Calculating on that basis, China may have suffered a total loss of 509.8 billion yuan (63.625 billion U.S. dollars) in 2005.

Li said China's coal consumption increased more than 800 million tons in the 2001-2005 period, among which 500 million were wolfed by the power industry.

"Coal accounts for 70 percent of China's energy consumption. This fact is hard to change in a short term," he said.

He explained that 80 percent of the coal is used for direct combustion, and coal-fired power plants have burnt half of the total coal in China, which generates large amounts of sulfur dioxide, nitrogen dioxide and soot.

The country, with only about 5 million kilowatt capacity of desulfurization facilities put into operation by 2000, has been promoting desulfurization work among thermal power plants.

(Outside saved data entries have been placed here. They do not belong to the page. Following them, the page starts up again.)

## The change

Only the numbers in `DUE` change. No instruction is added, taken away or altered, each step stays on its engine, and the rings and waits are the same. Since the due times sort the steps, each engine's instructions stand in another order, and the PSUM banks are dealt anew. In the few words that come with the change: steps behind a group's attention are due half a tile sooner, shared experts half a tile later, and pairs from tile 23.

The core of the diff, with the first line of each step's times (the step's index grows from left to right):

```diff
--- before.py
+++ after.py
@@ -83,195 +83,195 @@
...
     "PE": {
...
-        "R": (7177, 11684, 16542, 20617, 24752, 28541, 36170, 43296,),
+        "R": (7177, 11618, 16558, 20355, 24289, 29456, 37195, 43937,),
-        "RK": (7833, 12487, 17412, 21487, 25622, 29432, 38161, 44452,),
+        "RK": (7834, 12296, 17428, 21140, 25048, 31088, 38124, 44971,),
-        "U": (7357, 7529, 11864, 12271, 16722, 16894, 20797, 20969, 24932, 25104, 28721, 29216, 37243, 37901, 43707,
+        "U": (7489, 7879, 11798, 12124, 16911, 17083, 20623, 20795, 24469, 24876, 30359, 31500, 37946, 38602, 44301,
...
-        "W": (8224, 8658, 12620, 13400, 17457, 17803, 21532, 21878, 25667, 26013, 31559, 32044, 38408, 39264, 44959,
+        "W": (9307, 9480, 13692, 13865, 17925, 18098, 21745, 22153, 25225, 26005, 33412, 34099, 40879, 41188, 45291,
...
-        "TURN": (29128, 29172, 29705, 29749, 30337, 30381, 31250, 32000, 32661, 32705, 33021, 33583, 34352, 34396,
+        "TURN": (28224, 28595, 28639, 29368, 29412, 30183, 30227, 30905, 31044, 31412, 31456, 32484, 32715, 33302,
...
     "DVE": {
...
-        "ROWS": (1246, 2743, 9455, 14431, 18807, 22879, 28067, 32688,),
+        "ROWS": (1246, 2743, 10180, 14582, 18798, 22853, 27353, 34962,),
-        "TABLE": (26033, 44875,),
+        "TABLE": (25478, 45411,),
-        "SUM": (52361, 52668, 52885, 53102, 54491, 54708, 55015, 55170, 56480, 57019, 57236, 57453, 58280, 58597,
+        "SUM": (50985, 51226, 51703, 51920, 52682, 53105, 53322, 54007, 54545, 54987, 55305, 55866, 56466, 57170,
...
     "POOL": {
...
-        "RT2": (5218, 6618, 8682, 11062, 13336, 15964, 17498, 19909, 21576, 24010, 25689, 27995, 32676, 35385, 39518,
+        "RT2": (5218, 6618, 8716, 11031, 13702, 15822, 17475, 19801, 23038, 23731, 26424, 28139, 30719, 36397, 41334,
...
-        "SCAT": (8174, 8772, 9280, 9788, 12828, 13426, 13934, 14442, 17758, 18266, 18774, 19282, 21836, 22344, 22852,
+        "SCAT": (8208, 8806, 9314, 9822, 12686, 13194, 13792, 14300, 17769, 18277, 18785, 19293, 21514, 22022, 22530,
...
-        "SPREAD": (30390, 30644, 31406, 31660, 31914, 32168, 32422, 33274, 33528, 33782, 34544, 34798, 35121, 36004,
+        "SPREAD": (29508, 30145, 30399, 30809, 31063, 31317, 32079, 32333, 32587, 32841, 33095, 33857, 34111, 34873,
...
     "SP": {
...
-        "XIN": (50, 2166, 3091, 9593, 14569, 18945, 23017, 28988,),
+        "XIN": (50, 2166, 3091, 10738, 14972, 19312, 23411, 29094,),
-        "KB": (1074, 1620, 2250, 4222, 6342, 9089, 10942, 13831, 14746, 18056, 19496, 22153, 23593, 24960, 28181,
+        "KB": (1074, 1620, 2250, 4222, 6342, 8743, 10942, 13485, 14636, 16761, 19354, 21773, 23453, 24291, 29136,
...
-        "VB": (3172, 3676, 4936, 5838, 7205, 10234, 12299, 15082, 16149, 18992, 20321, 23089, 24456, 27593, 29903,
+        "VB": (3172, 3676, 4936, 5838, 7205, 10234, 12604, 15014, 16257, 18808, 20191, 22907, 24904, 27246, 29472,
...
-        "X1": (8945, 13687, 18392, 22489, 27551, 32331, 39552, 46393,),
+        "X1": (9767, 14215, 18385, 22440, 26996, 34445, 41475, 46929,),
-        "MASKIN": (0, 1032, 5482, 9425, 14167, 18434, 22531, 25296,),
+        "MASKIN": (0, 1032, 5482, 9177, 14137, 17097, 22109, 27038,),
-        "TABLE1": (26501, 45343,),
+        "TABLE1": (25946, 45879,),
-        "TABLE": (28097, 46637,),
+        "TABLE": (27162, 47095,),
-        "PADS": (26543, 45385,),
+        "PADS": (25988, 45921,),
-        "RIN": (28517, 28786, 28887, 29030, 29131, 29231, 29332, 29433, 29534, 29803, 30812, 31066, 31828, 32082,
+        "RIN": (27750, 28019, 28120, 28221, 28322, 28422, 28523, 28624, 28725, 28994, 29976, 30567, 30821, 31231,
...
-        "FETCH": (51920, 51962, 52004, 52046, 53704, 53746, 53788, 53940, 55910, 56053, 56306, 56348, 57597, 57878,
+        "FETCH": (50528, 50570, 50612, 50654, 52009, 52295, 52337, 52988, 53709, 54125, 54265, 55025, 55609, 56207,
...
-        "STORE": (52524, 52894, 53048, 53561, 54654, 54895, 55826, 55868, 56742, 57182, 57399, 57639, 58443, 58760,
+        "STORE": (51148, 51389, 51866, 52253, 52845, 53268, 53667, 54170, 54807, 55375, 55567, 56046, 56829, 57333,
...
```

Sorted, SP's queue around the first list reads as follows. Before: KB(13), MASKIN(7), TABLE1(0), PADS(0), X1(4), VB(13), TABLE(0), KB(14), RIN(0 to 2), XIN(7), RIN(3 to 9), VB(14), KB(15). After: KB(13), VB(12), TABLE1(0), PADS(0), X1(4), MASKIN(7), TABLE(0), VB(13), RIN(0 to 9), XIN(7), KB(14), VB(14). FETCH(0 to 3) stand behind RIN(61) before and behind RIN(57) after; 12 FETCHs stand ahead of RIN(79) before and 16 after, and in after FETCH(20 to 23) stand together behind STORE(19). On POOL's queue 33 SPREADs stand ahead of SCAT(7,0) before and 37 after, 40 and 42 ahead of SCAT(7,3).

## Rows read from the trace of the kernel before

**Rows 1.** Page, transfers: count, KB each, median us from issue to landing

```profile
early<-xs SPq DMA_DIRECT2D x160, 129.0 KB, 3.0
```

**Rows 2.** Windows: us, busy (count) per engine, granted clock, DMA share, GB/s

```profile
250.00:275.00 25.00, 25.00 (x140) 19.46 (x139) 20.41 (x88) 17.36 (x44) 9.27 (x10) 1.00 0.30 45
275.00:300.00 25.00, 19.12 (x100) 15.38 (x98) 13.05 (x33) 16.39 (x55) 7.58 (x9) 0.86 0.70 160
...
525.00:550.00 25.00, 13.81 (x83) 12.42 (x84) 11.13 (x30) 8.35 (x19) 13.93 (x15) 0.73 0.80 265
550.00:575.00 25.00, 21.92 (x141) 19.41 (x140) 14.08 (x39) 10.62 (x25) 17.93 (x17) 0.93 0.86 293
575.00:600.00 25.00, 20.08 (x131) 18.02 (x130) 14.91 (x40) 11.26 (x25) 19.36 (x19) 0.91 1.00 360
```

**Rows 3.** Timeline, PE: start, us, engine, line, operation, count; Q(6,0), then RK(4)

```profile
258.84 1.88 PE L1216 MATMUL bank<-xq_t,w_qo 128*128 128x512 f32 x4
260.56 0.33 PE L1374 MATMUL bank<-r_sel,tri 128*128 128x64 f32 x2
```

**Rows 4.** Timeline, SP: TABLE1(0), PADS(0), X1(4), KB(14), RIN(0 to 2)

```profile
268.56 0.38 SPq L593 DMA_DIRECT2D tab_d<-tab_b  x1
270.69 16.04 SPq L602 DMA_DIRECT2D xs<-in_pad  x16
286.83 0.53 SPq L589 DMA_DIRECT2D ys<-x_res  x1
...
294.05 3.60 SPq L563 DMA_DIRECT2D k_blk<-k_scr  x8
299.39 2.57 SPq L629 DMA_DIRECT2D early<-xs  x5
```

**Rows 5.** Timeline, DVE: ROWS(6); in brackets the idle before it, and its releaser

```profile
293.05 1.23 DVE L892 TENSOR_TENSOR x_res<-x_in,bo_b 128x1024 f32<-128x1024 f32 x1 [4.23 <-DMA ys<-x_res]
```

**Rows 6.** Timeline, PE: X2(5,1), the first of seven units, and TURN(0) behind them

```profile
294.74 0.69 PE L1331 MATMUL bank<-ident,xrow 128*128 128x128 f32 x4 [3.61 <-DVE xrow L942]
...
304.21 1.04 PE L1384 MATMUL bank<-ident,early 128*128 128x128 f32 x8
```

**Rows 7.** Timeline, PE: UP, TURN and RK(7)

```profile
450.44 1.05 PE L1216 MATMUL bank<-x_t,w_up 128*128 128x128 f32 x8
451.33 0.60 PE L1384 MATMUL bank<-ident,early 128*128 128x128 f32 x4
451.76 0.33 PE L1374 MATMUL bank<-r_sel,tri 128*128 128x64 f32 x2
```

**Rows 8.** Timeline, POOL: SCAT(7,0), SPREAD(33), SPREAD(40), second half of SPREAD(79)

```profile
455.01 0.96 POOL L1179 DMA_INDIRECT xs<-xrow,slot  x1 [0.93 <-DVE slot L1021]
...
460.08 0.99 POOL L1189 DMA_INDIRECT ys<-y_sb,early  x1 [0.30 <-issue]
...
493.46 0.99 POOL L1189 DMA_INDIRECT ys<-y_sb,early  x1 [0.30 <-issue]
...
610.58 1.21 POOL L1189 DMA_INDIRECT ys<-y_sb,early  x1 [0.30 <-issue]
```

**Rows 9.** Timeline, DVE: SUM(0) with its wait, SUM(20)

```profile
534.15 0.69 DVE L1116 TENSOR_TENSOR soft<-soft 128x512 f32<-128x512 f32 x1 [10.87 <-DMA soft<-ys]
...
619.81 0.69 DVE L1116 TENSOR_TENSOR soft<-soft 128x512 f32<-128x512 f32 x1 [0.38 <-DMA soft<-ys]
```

By the end of 2005, there had been 142 desulfurization projects, either completed or under construction, for major in-service thermal power plants with a total installed capacity of approximately 50 million kilowatts.

In its early Outline of the Eleventh Five-Year (2006-2010) Plan for National Economic and Social Development, China promised a ten percent reduction of the country's total sulfur dioxide emissions by 2010 as compared with the end of the previous five-year period.

To achieve that end, the country's annual sulfur dioxide discharge must be controlled as no more than 22.95 million tons.
"This is a compulsory target," said Li.

SEPA has signed a set of documents with China's six largest electric power companies, who discharge more than 60 percent of the country's total, prompting them to reduce their emission to set levels.